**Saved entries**
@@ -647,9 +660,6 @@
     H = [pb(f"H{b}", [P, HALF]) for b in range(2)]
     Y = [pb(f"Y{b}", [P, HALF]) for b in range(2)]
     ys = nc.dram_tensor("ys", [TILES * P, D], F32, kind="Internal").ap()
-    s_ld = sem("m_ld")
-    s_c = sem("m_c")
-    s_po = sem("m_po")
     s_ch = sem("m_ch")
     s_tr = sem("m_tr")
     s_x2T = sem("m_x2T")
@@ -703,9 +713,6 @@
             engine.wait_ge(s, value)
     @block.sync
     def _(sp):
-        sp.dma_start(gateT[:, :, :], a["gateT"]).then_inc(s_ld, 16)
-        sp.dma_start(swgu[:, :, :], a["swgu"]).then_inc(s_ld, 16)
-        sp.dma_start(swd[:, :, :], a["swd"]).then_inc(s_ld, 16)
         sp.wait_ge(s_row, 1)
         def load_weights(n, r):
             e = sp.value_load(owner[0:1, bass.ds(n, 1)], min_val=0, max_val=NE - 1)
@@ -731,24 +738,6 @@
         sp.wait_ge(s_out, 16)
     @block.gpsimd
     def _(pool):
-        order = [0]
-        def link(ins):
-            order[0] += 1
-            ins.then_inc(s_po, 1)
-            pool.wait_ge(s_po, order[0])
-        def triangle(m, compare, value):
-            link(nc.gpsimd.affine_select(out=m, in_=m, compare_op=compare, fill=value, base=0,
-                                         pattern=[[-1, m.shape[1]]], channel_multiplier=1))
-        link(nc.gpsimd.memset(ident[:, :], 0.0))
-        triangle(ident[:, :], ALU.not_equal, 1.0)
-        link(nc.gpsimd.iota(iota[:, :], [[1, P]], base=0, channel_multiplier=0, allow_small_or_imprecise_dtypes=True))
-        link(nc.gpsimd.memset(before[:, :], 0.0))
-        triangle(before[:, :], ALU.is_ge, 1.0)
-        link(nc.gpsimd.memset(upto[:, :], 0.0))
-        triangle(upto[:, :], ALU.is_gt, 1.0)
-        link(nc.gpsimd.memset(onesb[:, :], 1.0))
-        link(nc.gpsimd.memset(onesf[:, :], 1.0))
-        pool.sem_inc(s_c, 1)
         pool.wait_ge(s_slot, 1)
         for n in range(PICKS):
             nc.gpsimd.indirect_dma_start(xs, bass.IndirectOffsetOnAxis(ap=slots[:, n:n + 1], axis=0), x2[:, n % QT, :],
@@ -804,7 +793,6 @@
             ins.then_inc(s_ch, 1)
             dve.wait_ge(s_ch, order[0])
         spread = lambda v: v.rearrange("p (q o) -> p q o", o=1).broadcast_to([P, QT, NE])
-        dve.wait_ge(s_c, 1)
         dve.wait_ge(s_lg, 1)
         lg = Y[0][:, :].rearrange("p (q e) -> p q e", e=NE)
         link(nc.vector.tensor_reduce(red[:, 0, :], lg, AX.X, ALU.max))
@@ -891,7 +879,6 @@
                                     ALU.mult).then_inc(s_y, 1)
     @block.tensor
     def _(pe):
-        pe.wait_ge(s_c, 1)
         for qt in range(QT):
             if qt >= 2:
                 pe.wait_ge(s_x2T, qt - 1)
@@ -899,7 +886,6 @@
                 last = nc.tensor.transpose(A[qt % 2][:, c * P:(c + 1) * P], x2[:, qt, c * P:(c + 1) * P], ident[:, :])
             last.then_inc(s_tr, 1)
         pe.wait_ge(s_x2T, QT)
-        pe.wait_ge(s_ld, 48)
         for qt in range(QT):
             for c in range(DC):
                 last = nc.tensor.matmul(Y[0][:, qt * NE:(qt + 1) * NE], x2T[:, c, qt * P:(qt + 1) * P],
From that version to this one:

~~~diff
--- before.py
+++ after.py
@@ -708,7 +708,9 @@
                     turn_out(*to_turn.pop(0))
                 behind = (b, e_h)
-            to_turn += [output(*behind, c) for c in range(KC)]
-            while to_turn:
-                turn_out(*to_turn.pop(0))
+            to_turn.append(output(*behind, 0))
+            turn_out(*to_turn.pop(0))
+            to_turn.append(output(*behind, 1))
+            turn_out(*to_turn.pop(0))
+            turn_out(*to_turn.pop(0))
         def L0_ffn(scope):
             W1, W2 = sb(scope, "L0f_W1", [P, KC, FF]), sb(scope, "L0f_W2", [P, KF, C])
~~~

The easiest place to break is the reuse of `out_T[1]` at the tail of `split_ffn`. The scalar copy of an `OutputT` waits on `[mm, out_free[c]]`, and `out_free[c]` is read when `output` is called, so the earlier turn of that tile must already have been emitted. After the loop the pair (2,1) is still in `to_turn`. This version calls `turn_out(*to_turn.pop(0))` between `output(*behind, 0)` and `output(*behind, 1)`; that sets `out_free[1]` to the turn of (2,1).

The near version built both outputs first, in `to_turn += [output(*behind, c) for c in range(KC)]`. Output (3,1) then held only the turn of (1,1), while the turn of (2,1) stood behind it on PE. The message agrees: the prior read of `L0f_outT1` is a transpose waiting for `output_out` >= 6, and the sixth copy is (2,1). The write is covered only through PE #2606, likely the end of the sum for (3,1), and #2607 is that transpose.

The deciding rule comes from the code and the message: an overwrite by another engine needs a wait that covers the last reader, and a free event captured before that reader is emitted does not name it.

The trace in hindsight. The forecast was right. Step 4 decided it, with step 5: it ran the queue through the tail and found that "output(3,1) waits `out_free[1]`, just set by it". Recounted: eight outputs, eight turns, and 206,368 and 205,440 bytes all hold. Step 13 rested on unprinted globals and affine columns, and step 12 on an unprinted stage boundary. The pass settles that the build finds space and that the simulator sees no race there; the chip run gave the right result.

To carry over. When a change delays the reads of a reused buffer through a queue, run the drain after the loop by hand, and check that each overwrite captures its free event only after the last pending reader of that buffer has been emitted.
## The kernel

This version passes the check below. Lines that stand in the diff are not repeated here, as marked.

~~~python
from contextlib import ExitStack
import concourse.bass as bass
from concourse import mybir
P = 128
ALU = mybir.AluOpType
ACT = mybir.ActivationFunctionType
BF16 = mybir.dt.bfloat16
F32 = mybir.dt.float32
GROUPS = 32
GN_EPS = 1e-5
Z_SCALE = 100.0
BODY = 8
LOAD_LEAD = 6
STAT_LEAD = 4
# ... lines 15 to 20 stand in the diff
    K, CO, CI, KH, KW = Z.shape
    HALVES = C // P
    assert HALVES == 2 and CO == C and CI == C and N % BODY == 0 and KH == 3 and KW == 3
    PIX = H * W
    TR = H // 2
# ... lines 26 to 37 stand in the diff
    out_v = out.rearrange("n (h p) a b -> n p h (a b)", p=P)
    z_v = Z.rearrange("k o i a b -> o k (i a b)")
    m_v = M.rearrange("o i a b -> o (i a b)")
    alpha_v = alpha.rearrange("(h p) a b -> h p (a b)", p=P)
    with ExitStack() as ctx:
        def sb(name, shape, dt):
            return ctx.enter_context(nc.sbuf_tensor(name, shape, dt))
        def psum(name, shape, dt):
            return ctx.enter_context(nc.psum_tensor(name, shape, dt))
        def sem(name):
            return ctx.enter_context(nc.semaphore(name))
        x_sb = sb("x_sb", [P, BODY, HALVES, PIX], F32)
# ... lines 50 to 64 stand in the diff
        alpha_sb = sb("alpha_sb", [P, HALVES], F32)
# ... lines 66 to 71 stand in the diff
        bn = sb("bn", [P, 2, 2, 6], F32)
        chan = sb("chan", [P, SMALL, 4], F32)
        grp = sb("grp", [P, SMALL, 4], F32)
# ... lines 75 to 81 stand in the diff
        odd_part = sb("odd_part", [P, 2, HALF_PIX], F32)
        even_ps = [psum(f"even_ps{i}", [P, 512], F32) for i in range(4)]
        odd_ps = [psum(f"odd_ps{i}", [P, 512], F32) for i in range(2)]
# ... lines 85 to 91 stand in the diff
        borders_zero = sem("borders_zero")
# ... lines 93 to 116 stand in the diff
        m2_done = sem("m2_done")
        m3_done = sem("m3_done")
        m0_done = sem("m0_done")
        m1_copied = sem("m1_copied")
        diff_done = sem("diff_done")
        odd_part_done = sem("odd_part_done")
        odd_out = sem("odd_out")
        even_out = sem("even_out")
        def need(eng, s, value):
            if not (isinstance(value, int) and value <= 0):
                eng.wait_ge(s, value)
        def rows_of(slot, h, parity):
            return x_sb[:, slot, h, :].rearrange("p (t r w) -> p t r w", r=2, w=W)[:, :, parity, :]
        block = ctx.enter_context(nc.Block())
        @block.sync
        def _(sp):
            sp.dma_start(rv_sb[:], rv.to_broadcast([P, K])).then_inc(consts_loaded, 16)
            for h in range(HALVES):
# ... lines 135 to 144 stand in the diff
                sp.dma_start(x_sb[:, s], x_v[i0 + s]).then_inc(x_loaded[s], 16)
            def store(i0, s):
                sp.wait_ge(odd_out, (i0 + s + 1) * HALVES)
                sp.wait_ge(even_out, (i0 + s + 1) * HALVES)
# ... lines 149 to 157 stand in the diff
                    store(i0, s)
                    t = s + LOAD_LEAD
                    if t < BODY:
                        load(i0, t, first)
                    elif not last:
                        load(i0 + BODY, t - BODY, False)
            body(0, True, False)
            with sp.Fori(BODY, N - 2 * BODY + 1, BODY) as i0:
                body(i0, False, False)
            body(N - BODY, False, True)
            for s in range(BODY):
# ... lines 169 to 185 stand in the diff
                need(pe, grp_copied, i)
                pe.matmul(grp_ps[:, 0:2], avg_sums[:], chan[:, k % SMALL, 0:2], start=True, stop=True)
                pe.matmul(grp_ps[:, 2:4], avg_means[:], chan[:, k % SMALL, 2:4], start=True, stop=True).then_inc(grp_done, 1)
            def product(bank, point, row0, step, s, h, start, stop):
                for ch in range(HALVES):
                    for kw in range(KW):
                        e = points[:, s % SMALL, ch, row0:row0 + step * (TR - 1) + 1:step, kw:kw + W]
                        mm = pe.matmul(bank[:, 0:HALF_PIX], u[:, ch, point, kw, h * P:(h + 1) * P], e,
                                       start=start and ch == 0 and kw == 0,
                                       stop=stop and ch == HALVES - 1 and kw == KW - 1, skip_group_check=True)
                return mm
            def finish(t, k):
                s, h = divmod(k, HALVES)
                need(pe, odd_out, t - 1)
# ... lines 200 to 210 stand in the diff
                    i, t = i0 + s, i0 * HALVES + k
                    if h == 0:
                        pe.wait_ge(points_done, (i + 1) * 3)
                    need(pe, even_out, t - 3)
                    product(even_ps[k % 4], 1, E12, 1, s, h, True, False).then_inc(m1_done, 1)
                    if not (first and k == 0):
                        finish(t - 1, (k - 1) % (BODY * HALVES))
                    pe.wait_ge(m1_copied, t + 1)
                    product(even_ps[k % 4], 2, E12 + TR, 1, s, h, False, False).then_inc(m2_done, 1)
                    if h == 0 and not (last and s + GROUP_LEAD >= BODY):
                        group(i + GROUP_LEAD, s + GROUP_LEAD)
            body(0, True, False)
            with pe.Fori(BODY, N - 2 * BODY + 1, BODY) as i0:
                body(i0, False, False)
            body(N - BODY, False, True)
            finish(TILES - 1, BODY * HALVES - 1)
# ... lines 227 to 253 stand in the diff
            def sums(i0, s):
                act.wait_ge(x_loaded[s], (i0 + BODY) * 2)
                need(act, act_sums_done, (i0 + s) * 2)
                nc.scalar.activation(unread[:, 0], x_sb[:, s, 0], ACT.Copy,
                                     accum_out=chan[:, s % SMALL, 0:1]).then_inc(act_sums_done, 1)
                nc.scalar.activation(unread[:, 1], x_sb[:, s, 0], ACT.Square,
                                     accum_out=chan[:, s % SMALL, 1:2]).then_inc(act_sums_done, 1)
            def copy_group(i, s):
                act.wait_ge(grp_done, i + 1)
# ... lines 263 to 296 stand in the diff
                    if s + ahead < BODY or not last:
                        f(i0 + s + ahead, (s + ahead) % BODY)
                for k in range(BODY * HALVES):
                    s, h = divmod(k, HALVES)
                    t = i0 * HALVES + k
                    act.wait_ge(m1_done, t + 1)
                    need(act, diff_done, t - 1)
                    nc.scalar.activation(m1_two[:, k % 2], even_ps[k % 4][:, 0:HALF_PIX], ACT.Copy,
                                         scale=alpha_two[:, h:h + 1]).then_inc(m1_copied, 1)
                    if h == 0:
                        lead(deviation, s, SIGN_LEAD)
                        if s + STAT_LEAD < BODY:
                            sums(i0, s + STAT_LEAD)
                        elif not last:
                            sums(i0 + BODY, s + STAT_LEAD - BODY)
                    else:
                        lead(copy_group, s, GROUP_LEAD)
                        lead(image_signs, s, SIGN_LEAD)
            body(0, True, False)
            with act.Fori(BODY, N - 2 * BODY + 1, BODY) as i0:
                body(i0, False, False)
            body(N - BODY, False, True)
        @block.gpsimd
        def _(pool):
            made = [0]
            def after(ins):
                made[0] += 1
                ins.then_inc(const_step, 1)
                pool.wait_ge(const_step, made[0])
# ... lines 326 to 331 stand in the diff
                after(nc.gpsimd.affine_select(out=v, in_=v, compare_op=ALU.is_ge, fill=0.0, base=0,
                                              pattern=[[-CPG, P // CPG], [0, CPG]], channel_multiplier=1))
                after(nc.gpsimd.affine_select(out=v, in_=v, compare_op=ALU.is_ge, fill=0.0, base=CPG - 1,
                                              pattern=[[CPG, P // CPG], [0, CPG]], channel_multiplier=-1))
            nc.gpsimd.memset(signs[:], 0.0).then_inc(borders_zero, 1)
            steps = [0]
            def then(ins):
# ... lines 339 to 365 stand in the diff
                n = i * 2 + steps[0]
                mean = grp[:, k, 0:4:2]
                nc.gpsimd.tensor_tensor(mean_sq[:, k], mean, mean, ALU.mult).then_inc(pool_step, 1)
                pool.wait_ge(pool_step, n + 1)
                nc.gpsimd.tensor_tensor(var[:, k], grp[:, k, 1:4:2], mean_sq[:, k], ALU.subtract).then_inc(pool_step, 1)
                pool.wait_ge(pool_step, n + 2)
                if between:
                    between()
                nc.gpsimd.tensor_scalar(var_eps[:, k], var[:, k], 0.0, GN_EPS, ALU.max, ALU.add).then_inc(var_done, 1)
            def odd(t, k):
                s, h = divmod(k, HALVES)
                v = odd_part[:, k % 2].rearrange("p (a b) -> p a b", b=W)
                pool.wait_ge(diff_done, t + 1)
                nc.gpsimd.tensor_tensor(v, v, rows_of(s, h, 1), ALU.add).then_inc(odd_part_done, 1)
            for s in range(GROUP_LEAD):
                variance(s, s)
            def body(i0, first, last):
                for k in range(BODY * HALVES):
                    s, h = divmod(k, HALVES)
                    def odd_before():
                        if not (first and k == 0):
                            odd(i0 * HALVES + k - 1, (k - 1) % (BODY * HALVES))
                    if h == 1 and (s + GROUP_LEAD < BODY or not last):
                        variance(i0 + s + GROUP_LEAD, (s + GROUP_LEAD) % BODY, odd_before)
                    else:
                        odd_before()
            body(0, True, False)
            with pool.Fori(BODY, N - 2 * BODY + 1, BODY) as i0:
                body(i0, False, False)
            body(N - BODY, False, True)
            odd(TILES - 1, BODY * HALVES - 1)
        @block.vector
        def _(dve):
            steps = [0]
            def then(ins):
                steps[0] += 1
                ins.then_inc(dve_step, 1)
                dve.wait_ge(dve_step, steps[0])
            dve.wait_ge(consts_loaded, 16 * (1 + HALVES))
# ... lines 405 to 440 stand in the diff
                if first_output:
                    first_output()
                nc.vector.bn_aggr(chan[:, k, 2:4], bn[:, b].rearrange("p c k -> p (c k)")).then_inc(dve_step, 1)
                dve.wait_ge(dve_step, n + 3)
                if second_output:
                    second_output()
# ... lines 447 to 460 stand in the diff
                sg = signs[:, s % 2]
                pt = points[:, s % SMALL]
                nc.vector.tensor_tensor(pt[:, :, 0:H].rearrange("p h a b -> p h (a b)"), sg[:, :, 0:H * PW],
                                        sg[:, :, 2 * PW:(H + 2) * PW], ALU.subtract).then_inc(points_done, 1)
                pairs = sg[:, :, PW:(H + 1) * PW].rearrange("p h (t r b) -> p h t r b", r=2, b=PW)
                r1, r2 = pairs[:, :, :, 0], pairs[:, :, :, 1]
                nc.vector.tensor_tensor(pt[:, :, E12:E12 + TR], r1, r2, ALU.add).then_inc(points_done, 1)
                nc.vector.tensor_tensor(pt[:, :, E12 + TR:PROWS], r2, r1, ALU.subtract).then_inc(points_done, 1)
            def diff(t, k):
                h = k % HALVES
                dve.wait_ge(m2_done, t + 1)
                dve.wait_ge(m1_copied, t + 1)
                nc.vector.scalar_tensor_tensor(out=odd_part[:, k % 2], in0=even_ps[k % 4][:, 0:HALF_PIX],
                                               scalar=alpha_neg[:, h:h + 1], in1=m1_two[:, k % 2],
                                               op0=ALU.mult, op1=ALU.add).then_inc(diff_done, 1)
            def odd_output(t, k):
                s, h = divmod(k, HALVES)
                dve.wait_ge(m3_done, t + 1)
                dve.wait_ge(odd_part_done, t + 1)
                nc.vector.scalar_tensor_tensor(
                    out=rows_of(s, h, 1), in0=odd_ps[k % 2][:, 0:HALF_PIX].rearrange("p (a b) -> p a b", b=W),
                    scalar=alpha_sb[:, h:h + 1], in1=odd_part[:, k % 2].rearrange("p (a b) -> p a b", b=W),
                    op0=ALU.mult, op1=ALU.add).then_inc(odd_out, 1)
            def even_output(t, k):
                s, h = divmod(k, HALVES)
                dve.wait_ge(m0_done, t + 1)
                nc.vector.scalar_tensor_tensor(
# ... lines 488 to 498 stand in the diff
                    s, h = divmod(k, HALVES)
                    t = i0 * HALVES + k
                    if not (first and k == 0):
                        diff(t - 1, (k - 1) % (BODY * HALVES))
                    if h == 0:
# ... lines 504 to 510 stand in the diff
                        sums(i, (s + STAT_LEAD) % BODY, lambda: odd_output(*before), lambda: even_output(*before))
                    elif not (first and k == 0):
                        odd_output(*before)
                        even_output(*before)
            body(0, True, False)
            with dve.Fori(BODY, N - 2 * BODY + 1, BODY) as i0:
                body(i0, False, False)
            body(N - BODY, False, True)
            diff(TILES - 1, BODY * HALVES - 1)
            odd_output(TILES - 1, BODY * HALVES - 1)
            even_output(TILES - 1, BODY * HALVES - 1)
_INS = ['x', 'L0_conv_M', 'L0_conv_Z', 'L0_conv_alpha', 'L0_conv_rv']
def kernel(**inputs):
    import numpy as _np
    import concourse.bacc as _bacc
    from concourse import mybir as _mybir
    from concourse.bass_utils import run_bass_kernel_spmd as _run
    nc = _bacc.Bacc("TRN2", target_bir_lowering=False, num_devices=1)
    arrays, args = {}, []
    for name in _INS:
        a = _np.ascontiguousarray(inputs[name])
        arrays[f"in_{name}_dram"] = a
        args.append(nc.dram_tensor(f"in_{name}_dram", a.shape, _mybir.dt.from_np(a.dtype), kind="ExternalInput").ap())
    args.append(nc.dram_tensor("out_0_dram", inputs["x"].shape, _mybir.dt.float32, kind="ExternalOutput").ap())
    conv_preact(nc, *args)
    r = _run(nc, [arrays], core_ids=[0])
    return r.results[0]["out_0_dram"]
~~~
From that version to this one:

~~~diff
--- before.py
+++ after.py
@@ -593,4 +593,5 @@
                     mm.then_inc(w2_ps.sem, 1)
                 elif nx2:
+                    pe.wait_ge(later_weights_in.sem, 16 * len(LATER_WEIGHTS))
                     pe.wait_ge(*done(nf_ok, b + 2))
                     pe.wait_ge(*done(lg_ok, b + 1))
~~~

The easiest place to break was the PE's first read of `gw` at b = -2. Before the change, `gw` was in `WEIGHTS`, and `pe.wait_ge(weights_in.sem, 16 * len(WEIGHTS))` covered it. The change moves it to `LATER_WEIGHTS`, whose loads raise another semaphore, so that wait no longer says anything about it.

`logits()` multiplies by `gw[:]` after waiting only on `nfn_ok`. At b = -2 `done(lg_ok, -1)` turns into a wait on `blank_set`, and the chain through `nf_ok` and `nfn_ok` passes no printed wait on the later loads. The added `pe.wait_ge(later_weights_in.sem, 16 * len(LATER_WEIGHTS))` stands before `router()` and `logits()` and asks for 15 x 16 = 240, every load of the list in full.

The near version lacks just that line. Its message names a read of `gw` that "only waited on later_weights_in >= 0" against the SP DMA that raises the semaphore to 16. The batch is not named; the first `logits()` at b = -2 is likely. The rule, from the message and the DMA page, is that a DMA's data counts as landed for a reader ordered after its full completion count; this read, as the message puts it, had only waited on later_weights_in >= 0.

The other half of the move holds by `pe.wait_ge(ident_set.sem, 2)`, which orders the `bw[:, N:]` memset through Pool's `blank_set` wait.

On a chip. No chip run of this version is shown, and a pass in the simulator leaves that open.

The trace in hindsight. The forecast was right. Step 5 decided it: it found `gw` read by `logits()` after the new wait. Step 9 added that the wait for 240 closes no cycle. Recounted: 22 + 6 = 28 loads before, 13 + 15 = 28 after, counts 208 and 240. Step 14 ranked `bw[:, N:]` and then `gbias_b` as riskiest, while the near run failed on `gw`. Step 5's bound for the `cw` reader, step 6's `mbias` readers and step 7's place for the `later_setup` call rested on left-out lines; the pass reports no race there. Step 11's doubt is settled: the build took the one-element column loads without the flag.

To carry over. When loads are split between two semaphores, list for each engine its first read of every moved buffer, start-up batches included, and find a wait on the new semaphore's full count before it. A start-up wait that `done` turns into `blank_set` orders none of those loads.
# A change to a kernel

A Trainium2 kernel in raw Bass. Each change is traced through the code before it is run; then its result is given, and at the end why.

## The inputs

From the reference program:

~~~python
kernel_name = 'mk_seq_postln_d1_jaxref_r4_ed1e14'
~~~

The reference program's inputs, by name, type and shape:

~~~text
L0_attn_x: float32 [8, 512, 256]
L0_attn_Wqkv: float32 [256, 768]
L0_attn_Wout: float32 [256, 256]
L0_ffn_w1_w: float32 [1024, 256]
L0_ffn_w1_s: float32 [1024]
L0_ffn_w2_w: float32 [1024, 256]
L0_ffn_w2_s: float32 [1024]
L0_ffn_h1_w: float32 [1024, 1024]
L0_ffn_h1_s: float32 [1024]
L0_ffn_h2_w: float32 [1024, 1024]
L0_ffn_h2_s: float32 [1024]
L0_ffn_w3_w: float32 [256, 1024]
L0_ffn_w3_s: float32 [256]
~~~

**Exercise prompt**
The lines from the beginning of the records through the line containing "-703,9 +713,6 @@" should be reproduced exactly. Include nothing else.

**Result of this task**
@@ -647,9 +660,6 @@
     H = [pb(f"H{b}", [P, HALF]) for b in range(2)]
     Y = [pb(f"Y{b}", [P, HALF]) for b in range(2)]
     ys = nc.dram_tensor("ys", [TILES * P, D], F32, kind="Internal").ap()
-    s_ld = sem("m_ld")
-    s_c = sem("m_c")
-    s_po = sem("m_po")
     s_ch = sem("m_ch")
     s_tr = sem("m_tr")
     s_x2T = sem("m_x2T")
@@ -703,9 +713,6 @@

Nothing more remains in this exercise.